═════ Records

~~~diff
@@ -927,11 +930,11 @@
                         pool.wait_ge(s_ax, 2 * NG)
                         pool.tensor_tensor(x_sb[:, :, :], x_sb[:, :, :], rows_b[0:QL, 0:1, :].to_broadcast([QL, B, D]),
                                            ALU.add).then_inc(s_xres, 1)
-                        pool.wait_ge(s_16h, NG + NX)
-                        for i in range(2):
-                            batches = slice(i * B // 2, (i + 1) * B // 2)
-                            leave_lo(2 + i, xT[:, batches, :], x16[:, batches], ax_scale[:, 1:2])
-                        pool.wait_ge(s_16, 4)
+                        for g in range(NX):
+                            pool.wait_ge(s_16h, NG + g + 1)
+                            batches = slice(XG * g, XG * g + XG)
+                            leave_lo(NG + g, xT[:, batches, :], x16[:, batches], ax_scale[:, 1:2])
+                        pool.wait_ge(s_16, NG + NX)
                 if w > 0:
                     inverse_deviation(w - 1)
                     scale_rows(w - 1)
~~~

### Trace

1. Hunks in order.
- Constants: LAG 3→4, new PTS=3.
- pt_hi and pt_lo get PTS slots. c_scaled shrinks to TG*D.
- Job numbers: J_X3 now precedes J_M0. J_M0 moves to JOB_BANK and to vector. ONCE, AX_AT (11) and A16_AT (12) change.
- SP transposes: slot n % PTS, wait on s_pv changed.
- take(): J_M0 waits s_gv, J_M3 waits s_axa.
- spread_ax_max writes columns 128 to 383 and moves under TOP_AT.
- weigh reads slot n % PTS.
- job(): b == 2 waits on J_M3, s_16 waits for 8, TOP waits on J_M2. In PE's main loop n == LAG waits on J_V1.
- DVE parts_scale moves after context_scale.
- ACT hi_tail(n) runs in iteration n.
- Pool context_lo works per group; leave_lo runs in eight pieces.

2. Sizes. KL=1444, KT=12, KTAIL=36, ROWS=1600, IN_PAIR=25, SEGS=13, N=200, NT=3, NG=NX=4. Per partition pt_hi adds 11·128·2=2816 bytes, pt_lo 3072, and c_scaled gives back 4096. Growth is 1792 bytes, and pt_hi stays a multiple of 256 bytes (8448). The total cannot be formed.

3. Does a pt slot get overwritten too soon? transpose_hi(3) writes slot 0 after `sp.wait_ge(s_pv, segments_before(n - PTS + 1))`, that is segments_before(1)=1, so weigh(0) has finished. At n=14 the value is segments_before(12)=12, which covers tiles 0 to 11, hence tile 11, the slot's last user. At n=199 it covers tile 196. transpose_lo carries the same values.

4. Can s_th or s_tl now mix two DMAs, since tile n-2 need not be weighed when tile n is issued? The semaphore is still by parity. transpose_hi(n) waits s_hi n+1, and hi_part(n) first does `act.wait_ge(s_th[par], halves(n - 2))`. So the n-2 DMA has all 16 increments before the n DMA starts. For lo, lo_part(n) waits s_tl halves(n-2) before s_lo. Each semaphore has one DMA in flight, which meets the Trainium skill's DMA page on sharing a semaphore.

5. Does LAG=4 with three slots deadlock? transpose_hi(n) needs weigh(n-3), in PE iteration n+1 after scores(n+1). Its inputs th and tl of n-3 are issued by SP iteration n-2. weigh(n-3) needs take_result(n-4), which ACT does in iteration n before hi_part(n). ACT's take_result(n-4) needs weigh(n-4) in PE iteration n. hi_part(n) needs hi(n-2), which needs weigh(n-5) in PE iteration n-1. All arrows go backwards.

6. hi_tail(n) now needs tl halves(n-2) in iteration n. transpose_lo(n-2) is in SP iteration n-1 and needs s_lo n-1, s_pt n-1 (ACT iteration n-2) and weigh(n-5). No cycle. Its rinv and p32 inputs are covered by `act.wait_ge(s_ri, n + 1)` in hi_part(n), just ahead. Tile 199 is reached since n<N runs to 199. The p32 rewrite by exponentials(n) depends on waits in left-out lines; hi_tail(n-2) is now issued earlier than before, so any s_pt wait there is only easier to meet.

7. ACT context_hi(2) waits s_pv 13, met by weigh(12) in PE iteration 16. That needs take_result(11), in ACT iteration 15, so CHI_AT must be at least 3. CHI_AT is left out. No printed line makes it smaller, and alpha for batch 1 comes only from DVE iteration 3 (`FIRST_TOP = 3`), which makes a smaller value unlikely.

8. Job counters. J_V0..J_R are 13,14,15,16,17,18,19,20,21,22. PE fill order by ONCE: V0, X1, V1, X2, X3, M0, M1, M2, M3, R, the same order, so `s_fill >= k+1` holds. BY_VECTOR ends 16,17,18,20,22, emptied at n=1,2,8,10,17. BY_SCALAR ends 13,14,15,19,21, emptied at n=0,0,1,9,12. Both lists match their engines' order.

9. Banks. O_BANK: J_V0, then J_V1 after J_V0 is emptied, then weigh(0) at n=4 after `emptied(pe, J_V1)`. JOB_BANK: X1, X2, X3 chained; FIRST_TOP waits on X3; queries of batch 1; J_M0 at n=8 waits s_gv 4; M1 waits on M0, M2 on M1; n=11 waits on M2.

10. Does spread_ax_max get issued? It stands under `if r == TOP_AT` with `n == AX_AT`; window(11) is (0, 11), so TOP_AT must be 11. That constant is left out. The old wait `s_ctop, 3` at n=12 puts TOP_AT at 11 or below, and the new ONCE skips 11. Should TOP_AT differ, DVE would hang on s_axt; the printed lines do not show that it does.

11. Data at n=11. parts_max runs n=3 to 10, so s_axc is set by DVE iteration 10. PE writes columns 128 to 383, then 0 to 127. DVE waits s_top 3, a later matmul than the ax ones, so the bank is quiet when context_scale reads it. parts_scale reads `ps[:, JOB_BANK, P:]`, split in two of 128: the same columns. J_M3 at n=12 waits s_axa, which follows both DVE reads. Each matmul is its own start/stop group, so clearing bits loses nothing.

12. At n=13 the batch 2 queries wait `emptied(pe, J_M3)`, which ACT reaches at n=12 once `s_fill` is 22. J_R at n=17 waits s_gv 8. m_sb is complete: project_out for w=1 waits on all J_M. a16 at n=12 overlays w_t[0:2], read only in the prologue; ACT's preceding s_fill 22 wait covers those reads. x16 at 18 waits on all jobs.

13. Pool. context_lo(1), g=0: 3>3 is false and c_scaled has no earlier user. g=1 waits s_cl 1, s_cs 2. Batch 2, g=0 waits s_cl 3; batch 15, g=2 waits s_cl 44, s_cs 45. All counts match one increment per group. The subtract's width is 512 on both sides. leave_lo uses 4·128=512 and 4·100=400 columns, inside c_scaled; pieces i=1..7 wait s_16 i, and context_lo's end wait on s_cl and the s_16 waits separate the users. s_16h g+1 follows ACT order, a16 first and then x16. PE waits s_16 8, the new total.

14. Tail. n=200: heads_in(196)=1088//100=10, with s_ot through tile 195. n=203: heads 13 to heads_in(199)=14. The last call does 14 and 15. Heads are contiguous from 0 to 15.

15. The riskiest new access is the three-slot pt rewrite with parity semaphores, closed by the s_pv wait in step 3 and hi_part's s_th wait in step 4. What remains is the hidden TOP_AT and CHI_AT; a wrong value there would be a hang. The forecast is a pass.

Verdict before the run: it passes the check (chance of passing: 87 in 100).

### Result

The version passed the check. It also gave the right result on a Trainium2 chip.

══════════

▸ **Aim of the task**
The required answer is the run of lines above, starting at the line with "- Pool context_lo" and ending at the line with "cannot be formed.", reproduced exactly with both ends.

▸ **Answer box**
- Pool context_lo works per group; leave_lo runs in eight pieces.

2. Sizes. KL=1444, KT=12, KTAIL=36, ROWS=1600, IN_PAIR=25, SEGS=13, N=200, NT=3, NG=NX=4. Per partition pt_hi adds 11·128·2=2816 bytes, pt_lo 3072, and c_scaled gives back 4096. Growth is 1792 bytes, and pt_hi stays a multiple of 256 bytes (8448). The total cannot be formed.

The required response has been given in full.